Quakers Act 1662
- Parliament of England
- Long title: An Act for preventing the Mischiefs and Dangers that may arise, by certain Persons called Quakers, and others, refusing to take lawful Oaths.
- Citation: 14 Cha. 2. c. 1; 13 & 14 Cha. 2. c. 1;
- Territorial extent: England and Wales

Dates
- Royal assent: 2 May 1662
- Commencement: 24 March 1661
- Repealed: 29 July 1812

Other legislation
- Repealed by: Places of Religious Worship Act 1812

Status: Repealed

Text of statute as originally enacted

= Quakers Act 1662 =

Act of the Parliament of England

The Quaker Act 1662 (14 Cha. 2. c. 1) was an act of the Parliament of England which required subjects to swear an oath of allegiance to the king, which Quakers did not do out of religious conviction.
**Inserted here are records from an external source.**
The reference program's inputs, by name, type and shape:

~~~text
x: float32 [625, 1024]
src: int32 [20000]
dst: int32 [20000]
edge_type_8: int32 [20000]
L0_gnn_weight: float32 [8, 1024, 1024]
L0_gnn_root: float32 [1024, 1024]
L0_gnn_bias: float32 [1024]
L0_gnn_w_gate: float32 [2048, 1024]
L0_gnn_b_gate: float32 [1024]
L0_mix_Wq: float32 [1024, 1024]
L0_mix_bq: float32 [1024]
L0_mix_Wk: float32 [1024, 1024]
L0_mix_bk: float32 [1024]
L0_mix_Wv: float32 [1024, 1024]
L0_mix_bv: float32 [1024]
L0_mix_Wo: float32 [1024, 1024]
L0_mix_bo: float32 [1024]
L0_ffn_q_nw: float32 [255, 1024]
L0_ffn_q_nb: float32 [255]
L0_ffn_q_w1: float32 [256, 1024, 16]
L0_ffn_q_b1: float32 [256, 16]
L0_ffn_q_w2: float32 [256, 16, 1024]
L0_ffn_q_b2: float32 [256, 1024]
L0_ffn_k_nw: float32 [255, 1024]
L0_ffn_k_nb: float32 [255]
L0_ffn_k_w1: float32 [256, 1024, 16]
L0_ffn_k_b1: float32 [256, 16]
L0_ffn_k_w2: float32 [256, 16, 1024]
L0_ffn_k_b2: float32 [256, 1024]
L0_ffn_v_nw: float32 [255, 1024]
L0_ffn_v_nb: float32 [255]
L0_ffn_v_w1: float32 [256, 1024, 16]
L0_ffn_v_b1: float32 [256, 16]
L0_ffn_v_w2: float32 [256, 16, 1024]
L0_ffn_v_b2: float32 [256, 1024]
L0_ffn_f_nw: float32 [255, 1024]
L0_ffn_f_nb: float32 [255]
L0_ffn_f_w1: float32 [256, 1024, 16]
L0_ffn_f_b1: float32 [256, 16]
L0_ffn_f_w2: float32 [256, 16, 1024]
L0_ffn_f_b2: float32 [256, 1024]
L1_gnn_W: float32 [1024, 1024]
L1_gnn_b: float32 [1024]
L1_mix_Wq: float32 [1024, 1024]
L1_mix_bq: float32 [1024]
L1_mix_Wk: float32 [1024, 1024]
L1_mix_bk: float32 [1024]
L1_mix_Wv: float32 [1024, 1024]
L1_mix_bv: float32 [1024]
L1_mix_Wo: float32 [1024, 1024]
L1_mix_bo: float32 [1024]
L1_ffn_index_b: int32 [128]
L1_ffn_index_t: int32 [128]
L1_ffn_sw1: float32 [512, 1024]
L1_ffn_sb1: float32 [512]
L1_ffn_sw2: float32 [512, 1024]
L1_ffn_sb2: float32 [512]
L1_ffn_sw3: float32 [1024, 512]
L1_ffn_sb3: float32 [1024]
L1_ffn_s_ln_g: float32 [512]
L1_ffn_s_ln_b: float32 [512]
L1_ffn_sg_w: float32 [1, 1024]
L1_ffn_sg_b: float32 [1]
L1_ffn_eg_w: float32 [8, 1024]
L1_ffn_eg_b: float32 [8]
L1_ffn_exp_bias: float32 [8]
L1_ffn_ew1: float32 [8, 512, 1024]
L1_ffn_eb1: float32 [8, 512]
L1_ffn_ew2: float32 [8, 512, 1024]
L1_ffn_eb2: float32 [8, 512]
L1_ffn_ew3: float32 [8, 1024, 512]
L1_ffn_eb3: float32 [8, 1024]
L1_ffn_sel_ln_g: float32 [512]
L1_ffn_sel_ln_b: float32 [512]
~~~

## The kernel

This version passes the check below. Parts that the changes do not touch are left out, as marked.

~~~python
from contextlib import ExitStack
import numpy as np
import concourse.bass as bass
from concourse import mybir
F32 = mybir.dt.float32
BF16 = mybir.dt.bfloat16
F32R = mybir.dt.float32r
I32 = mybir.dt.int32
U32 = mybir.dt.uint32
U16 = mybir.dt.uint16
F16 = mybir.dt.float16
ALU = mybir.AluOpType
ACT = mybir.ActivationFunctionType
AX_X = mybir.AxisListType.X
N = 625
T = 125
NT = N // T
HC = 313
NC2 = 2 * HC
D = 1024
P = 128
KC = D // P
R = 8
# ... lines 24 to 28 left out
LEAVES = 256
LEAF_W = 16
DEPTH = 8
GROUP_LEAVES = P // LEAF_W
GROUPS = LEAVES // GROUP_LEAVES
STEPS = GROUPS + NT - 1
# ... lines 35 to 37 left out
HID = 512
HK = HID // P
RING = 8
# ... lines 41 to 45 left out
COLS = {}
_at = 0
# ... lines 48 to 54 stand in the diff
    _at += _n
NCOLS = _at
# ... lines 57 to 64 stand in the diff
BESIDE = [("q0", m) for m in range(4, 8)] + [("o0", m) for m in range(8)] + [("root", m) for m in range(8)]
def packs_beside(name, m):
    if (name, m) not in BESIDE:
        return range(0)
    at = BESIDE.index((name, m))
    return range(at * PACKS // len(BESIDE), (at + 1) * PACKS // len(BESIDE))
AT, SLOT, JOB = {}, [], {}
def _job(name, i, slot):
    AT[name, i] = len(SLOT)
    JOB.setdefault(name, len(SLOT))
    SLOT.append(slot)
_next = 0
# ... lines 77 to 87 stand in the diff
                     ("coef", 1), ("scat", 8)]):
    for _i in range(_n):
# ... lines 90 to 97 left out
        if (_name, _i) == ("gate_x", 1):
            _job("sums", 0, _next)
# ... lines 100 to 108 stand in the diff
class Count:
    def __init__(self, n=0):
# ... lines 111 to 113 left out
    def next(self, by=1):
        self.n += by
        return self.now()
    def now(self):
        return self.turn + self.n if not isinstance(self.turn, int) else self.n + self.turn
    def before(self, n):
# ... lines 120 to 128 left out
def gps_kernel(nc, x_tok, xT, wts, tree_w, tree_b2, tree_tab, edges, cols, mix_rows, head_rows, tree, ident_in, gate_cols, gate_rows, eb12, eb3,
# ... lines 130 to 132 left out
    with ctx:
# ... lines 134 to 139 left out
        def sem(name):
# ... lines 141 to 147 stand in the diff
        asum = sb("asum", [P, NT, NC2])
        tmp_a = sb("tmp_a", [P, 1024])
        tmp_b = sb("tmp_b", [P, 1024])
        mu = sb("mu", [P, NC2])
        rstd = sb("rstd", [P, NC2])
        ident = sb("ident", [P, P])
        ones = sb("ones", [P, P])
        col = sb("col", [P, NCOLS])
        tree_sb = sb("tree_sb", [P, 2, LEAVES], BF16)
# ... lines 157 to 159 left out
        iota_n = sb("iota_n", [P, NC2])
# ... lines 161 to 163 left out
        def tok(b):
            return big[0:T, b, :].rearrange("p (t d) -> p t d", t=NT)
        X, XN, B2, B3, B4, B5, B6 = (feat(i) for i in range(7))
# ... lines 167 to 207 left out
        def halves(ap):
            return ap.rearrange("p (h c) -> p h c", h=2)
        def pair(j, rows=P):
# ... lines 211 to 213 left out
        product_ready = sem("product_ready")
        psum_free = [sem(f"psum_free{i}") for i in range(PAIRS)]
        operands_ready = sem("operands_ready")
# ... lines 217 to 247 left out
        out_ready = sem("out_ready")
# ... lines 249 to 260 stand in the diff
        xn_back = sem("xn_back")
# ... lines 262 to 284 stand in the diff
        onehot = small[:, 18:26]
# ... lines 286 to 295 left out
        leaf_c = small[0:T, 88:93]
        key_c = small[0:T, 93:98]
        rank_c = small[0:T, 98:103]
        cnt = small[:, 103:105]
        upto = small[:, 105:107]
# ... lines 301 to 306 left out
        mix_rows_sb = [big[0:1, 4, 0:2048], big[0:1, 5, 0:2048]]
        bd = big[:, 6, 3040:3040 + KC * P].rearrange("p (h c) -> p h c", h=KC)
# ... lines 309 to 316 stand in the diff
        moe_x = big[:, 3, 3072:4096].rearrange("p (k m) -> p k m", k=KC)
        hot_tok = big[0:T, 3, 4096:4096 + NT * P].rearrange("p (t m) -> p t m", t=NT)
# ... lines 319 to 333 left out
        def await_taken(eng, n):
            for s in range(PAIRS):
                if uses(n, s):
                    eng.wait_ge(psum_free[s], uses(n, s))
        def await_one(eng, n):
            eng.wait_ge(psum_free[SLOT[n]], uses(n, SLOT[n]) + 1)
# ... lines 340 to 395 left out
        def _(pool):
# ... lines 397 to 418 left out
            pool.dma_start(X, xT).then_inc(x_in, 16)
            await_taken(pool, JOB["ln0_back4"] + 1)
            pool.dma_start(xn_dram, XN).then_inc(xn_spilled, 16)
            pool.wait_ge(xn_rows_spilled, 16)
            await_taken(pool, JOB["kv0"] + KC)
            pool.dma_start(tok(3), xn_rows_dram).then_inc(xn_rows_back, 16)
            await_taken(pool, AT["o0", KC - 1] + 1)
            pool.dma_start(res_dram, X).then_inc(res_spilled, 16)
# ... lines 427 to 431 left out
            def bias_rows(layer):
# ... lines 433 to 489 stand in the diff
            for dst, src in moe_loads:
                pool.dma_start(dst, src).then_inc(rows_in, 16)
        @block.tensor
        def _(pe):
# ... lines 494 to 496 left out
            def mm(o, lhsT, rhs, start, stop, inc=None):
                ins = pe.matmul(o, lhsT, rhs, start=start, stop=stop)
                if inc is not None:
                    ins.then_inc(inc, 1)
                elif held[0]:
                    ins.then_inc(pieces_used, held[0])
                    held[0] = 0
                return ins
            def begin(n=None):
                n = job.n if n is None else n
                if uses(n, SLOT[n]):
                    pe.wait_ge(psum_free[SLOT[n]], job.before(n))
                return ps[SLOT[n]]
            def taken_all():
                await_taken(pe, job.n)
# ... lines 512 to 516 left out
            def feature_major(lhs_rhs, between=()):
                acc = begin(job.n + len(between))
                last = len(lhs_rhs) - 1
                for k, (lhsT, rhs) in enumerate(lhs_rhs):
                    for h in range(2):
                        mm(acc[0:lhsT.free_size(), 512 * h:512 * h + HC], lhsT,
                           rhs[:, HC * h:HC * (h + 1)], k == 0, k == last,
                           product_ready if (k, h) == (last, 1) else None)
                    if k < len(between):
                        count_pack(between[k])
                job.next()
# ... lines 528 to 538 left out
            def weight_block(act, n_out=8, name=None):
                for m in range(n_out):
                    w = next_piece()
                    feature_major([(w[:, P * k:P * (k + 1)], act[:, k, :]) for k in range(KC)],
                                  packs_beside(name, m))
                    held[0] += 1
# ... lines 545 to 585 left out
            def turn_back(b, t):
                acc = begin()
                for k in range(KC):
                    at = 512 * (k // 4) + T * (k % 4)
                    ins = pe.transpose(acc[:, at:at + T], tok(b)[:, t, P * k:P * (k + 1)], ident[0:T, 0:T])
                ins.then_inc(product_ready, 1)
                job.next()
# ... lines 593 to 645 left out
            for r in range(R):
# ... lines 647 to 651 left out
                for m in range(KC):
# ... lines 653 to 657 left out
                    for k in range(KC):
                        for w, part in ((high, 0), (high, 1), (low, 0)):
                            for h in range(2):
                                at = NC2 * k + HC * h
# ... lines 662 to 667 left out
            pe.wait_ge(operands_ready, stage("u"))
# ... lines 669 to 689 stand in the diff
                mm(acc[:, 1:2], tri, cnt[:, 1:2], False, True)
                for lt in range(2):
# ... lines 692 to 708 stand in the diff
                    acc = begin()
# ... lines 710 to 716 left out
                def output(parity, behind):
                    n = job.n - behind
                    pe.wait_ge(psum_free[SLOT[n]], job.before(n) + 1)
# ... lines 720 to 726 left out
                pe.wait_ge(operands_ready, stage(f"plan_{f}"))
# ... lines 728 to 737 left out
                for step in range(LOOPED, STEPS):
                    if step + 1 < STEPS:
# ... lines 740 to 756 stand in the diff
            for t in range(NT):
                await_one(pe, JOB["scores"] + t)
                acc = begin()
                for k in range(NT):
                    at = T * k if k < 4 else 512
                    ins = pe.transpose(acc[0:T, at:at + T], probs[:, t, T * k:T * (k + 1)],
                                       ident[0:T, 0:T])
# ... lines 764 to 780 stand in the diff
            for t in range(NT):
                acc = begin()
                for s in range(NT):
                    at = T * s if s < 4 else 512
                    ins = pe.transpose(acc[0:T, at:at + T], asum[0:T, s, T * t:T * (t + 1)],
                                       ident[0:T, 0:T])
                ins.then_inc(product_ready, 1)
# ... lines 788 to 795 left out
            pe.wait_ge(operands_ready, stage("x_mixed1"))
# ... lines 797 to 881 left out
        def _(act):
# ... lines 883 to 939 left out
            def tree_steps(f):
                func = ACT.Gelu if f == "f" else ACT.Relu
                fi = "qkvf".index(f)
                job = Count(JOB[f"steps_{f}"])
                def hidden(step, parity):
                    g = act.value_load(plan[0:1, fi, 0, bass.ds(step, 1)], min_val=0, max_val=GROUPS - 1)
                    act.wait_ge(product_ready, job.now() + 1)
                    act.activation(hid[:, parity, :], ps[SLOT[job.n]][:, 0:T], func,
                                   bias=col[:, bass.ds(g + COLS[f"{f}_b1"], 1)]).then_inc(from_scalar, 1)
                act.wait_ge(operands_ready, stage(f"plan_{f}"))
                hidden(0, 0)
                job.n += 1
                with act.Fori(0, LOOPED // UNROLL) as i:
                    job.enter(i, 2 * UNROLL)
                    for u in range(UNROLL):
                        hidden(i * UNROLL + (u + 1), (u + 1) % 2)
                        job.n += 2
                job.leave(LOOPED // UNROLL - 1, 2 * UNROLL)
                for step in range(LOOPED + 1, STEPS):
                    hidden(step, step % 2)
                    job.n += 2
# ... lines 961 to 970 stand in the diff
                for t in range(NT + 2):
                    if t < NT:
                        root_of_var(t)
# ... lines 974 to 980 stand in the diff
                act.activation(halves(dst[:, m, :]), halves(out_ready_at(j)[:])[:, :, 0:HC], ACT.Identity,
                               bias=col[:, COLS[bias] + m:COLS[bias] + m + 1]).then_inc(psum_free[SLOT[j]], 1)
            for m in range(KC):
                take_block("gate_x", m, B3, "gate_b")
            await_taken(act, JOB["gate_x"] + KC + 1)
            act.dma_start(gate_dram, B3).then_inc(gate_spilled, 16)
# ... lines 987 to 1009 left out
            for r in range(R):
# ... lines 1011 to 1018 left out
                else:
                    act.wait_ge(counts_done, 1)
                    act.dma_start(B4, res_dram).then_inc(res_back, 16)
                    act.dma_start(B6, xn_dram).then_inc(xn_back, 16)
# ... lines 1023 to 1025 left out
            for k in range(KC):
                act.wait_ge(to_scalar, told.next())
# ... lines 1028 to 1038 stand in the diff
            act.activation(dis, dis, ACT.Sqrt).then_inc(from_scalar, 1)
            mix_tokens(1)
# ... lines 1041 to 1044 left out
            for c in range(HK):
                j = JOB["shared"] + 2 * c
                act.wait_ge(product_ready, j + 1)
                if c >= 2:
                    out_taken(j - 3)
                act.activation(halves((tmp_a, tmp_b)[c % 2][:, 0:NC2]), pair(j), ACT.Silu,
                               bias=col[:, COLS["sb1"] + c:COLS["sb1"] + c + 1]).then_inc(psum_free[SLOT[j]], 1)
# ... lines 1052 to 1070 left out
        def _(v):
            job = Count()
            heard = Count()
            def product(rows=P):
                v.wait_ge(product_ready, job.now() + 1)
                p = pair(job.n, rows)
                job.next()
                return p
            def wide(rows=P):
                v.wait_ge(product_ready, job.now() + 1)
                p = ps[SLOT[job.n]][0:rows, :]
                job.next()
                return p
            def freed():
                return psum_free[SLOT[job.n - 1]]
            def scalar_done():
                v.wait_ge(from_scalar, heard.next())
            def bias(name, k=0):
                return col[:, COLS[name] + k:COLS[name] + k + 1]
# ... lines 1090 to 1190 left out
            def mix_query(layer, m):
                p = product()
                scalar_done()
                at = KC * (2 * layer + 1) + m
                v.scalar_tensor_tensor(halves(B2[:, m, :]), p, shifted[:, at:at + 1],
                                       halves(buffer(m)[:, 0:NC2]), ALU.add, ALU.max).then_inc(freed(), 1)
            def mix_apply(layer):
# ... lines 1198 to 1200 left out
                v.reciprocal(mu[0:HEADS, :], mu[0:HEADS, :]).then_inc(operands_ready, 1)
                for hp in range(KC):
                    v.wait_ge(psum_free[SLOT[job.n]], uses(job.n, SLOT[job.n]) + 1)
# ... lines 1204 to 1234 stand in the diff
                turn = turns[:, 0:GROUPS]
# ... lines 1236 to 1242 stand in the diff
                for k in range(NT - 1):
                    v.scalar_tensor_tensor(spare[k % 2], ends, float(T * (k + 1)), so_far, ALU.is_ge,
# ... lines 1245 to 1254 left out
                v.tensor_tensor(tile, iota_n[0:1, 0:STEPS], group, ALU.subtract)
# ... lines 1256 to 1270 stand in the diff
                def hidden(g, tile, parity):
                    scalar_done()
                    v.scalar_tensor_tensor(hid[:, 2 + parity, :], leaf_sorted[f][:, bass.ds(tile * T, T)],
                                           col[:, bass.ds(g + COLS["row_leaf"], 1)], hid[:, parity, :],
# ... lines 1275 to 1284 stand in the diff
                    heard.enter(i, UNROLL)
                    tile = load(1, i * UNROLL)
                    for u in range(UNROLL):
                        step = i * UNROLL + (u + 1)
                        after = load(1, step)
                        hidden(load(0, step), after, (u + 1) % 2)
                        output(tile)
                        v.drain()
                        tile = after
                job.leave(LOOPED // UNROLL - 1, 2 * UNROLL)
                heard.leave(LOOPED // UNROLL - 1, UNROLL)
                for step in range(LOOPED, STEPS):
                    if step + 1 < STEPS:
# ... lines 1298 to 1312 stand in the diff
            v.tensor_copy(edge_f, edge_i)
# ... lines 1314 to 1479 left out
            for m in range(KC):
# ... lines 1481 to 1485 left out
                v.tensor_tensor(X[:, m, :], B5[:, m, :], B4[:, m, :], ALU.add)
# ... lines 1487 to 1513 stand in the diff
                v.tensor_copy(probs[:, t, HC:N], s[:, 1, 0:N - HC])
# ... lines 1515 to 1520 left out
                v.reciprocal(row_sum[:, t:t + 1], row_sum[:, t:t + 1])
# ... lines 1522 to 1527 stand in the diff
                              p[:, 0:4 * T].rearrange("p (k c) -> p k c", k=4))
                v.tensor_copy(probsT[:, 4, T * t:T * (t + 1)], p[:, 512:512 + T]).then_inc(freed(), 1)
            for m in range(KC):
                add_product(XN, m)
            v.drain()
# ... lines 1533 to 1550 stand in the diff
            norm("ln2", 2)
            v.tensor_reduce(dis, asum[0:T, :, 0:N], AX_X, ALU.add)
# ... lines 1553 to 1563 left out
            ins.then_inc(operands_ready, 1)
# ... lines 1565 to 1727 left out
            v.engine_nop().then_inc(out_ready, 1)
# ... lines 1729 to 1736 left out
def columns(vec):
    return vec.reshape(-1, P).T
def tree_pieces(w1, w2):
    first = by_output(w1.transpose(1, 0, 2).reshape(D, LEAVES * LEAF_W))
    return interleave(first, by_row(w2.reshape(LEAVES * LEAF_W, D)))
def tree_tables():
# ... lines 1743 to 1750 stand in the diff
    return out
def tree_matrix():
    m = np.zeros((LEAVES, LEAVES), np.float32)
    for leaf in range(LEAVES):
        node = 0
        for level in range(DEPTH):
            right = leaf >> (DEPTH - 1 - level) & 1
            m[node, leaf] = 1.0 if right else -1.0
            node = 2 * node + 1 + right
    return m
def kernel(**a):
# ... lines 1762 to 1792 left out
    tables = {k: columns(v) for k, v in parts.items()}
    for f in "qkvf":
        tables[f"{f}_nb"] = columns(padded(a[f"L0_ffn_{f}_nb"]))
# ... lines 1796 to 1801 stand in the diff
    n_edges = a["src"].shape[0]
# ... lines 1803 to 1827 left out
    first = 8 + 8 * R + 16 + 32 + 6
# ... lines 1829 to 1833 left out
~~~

It set out specific penalties for first (a fine of up to £5, or three months' imprisonment with hard labour), second (a fine of up to £10, or six months imprisonment with hard labour), and third (transportation) offence. It also allowed that should the defendant subsequently agree to swear oaths and not attend unlawful assemblies (as defined by the Act) then all penalties would be cancelled.

== Subsequent developments ==
The whole act was repealed by section 1 of the Places of Religious Worship Act 1812 (52 Geo. 3. c. 155).